Risk analysis basics
Before you can evaluate and prioritize your risks, though, you need to come up with a comprehensive list of things to watch out for. In this post, we’ll provide some guidelines for teams tasked with brainstorming all the potential risks to an application. Then, with that list in hand, we’ll show you how to actually analyze and prioritize the risks you’ve identified.
What risks do you want to consider?
When brainstorming risks, it’s important to try to map risks in different categories — risks that are related to your dependencies, monitoring, capacity, operations, and release process. And for each of those, imagine what will happen if specific failures happen, for example, if a third party is down, or if you introduce an application or configuration bug. Thus, when thinking about your measurements, ask yourself:
Are there any observability gaps?
Do you have alerts for this specific SLI?
Do you even currently collect those metrics?
Also be sure to also map any monitoring and alerting dependencies. For example, what happens if a managed system that you use goes down?
Ideally, you want to identify the risks associated with each failure point for each critical component in a critical user journey, or CUJ. And after identifying those risks, you will want to quantify them:
What percentage of users was affected by the failure?
How often do you estimate that failure will occur?
How long did it take to detect the failure?
It’s also helpful to gather information about any incidents that happened in the last year that affected CUJs. Compared with gut feelings, relying on historical data can provide more accurate estimates and a good starting point for actual incidents. For example, you may want to consider incidents such as:
A configuration mishap that reduces capacity, causing overload and dropped requests
A new release that breaks a small set of requests; the failure is not detected for a day; quick rollback when detected.
A cloud provider’s single-zone VM/network outage
A cloud provider’s regional VM/network outage
The operator accidentally deletes a database, requiring a restore from backup
Another aspect to think about is risk factors; these are global factors that affect the overall time to detection (TTD) and time to repair (TTR). These tend to be operational factors that can increase the time needed to detect outages (for example when using log-based metrics) or alert the on-call engineers. Another example could be a lack of playbooks/documentation or lack of automatic procedures. For example, you have:
Estimated time to detection (ETTD) of +30m due to operational overload such as noisy alerting
A 10% greater frequency of a possible failure, due to lack of postmortems or action item follow-up
Brainstorming guidelines: Recommendation for the facilitator
Beyond the technical aspects of what to look for in a potential risk to your service, there are some best practices to consider when holding a brainstorming session with your team.

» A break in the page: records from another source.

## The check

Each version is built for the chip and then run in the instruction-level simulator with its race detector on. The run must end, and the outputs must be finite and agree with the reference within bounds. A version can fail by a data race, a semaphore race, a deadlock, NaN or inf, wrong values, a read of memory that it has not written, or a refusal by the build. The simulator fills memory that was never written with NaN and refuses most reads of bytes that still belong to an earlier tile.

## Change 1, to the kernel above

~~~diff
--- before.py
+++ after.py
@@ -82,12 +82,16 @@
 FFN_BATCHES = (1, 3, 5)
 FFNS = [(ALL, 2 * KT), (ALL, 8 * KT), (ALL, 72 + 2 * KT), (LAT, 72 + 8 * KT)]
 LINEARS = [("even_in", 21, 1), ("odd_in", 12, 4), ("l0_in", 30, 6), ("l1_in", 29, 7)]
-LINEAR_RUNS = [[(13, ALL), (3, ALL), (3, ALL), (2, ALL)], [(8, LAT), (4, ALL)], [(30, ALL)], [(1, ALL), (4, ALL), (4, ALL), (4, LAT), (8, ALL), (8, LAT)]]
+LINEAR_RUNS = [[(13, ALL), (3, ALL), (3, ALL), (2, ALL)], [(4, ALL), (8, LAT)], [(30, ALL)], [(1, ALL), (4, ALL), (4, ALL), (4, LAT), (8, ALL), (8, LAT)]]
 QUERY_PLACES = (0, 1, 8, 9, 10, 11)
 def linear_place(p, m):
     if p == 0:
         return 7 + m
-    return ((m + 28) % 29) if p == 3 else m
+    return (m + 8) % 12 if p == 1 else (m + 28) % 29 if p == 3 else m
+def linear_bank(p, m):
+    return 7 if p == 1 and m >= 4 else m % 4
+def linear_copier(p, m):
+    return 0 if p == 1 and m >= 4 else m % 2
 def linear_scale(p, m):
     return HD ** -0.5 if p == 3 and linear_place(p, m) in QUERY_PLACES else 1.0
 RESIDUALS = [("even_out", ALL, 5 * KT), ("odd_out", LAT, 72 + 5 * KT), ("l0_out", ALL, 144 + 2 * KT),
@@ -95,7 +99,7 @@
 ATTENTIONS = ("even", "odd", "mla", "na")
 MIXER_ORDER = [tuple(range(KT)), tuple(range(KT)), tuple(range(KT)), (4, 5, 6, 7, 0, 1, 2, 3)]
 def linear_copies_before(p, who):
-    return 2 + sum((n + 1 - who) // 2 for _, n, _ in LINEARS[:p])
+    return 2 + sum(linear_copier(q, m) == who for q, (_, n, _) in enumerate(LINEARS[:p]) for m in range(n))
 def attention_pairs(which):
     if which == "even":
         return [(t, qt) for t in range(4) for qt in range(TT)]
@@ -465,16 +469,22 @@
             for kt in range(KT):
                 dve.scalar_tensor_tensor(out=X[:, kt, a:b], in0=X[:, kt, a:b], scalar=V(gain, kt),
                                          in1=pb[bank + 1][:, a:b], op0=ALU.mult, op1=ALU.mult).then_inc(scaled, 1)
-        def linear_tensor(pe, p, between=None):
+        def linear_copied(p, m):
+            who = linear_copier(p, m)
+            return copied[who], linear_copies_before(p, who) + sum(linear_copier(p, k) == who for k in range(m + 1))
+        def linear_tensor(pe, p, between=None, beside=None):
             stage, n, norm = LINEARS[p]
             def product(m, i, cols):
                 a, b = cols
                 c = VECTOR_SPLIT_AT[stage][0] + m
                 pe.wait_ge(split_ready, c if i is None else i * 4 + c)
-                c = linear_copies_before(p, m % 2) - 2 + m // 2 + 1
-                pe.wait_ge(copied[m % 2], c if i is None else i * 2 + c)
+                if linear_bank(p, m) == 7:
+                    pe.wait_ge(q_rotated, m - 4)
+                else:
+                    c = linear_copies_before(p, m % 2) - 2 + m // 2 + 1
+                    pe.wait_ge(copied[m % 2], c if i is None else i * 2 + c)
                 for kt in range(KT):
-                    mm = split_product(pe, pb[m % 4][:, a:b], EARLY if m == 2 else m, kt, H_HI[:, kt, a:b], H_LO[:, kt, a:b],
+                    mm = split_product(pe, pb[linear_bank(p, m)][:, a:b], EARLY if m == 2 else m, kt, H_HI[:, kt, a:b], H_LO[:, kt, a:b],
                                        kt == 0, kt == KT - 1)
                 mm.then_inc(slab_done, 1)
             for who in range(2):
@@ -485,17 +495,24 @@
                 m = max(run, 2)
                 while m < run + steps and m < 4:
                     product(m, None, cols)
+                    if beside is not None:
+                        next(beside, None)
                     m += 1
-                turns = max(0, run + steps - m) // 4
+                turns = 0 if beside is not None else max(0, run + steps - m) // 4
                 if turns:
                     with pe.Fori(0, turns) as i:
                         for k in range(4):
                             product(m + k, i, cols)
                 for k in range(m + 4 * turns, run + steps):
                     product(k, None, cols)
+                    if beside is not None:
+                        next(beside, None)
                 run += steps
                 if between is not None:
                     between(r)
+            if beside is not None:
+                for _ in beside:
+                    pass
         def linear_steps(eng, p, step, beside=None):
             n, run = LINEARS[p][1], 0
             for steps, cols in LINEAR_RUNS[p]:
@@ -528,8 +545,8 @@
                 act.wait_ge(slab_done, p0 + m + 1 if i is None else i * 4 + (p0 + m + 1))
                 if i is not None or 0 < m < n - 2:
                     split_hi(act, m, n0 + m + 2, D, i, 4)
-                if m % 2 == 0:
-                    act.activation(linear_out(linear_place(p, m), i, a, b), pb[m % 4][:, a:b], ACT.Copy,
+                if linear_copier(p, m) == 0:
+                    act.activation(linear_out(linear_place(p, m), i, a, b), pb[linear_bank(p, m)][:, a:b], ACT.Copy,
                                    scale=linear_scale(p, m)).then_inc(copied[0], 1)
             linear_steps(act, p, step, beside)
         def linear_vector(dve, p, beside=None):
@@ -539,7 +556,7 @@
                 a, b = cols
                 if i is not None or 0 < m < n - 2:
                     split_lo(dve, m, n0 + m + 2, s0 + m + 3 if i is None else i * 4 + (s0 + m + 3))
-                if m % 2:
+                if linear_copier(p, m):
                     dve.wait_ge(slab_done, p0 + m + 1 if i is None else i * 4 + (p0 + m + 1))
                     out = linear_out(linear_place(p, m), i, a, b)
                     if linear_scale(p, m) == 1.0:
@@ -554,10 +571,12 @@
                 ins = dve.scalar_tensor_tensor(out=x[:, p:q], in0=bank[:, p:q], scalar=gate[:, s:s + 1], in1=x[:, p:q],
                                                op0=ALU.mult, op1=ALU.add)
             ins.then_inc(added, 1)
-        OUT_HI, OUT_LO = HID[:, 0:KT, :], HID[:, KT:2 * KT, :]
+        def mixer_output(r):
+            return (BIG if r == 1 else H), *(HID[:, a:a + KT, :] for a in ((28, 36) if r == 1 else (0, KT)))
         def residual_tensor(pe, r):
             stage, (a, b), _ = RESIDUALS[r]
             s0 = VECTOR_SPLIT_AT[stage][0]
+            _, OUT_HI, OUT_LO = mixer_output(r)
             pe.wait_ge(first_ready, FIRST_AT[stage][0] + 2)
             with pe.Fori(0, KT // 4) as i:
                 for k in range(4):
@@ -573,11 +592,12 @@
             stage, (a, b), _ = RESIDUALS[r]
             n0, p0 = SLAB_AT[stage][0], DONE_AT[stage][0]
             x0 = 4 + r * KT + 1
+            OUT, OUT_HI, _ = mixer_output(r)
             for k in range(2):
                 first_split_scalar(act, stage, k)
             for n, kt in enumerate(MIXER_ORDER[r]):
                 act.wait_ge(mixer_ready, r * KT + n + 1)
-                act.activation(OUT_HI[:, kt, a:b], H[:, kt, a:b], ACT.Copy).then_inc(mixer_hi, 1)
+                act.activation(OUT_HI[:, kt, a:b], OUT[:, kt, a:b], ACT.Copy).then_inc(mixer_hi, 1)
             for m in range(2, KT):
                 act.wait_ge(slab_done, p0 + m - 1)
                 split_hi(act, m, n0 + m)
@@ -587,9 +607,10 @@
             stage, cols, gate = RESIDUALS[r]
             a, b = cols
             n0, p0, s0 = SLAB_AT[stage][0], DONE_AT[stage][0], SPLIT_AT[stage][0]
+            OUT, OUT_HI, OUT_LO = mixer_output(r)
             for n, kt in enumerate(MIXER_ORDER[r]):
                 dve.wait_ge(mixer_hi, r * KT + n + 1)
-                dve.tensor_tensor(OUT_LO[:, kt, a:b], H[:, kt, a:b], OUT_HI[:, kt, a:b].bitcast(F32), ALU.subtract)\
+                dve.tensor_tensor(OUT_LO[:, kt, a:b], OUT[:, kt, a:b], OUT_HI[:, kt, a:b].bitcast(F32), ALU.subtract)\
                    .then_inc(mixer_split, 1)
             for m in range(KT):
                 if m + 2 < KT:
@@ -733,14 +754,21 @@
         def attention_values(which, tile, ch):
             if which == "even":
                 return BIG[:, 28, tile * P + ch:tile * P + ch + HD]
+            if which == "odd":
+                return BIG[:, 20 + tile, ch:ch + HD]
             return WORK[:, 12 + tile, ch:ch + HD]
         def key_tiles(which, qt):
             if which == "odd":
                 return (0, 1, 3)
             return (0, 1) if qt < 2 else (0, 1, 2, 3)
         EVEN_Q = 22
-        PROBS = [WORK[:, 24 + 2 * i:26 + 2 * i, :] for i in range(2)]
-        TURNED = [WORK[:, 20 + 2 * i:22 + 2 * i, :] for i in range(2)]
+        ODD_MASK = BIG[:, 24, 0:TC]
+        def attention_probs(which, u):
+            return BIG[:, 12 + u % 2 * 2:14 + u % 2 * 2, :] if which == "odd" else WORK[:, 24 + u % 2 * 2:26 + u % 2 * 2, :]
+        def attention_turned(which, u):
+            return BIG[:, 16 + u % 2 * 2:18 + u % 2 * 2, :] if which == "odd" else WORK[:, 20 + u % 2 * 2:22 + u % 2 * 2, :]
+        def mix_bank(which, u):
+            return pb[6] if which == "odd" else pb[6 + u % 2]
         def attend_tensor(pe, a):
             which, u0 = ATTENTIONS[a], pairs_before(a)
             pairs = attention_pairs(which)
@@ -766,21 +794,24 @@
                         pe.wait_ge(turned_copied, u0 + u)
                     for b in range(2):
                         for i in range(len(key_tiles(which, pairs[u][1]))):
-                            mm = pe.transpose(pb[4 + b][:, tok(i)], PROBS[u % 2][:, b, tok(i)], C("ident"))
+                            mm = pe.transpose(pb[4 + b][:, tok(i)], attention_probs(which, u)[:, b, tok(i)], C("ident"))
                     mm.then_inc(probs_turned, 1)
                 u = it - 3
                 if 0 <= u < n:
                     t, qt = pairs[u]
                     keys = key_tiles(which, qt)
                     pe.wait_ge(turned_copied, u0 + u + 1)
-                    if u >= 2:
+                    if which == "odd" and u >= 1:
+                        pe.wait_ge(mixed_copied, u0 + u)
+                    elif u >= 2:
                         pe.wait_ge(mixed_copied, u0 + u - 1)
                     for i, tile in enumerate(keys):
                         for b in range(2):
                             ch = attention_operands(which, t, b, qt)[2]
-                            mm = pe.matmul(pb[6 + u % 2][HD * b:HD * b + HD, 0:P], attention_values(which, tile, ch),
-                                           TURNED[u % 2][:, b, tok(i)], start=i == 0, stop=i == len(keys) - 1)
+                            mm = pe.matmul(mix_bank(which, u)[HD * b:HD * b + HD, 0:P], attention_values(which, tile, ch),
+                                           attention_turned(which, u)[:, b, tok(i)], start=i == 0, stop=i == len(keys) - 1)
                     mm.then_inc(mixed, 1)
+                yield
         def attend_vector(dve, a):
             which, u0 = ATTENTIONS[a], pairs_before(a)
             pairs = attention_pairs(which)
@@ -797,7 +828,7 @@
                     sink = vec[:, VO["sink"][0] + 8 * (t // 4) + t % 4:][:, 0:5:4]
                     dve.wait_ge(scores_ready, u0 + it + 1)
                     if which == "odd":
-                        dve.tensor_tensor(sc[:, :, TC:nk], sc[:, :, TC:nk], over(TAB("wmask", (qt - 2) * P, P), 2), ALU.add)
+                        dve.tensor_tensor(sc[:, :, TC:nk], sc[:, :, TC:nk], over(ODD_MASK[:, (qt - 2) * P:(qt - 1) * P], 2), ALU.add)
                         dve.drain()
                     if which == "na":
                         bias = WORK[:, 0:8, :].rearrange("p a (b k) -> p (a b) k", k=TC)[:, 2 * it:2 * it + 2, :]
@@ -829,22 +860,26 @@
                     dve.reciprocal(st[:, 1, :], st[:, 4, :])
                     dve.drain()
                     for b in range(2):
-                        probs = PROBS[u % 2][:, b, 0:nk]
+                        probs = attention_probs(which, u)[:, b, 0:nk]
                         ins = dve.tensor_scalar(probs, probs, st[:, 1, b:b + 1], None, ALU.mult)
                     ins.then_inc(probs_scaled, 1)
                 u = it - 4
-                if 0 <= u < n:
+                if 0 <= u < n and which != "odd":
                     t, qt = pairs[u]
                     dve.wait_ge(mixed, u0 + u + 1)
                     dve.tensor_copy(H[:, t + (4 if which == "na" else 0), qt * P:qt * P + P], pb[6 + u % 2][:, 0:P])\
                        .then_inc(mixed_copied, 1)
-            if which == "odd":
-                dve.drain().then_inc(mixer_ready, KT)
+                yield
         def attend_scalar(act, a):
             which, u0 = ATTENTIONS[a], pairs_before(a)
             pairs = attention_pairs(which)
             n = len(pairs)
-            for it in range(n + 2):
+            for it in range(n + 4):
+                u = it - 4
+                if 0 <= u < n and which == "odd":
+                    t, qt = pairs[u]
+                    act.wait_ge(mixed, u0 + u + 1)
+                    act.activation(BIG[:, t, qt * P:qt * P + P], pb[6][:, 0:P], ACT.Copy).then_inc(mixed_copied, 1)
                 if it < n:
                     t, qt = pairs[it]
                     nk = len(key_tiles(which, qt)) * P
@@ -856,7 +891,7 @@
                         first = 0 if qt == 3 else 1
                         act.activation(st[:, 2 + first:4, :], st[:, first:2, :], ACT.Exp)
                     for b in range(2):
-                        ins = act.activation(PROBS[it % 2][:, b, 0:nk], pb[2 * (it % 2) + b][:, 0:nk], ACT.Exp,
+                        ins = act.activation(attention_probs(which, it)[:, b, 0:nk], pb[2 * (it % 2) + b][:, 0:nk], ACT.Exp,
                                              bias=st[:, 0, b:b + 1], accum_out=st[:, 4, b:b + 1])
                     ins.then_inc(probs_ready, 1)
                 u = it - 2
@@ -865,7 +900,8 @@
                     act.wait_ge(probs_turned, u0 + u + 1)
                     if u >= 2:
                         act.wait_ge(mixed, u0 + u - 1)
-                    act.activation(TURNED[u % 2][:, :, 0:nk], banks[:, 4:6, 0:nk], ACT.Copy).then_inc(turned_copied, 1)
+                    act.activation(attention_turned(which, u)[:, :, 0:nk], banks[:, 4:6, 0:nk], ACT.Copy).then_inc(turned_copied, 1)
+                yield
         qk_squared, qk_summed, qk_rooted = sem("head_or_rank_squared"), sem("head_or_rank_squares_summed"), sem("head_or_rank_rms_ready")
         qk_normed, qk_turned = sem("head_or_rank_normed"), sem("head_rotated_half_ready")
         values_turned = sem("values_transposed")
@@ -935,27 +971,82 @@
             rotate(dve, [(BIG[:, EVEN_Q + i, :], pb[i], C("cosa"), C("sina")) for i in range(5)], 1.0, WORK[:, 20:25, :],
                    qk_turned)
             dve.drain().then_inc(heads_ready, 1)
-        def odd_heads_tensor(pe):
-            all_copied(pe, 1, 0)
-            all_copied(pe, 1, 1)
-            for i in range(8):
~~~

Start the discussion with a high-level block diagram of the service, its users, and its dependencies.
Get a set of diverse opinions in the room — different roles that intersect with the product differently than you do. Also, avoid having only one party speak. Ask participants for the ways in which each element of the diagram could cause an error to be served to the user. Group similar root causes together into a single risk category, such as “database outage”.
Try to avoid spending too long discussing things where the estimated time between a given failure is longer than a couple of years, or where the impact is limited to a very small subset of users.
Creating your risk catalog
You don’t need to capture an endless list of risks; seven to 12 risks per Service Level Indicator (SLI) are sufficient. The important thing is that the data capture high probability and critical risks.
Starting with real outages is best. Those can be as simple as unavailability of <depended service or network>.
Capture both infrastructure- and software-related issues.
Think about risks that can affect the SLI, the time-to-detect and time-to-resolve, and frequency — more on those metrics below.
Capture both risks in the risk catalog and risk factors (global factors). For example, the risk of not having a playbook adds to your time-to-repair; not having alerts for the CUJ adds to the time-to-detection; the risk of a log sync delay of x minutes increases your time-to-detection by the same amount. Then, catalog all these risks and their associated impacts to a global impacts tab.
Here are a few examples of risks:
A new release breaks a small set of requests; not detected for a day; quick rollback when detected.
A new release breaks a sizable subset of requests; and no automatic rollback.
A configuration mishap reduces capacity / Unnoticed growth in usage hits max.
Recommendation: Examining the data/result of implementing the SLI will give you a good indication of where you stand in regard to achieving your targets. I recommend starting with creating one dashboard for each CUJ — ideally a dashboard that includes metrics that will also allow us to troubleshoot and debug problems in achieving the SLOs.
Analyzing the risks
Now that you’ve generated a list of potential risks, it’s time to analyze them, in order to prioritize their likelihood, and potentially find ways to mitigate against them. It’s time, in other words, to do a risk analysis.
Risk analysis provides a data-driven approach to address and prioritize the needed risks, by estimating four key dimensions: the above-mentioned TTD and TTR, as well as time-between failures (TBF), and their impact on users.
In Shrinking the impact of production incidents using SRE principles, we introduced a diagram of the production incident cycle. Blue represents when users are happy, and red represents when users are unhappy.
The time that your services are unreliable and your users are unhappy consists of the time-to-detect and the time-to-repair, and is affected by the frequency of incidents (which can be translated to time-between-failures).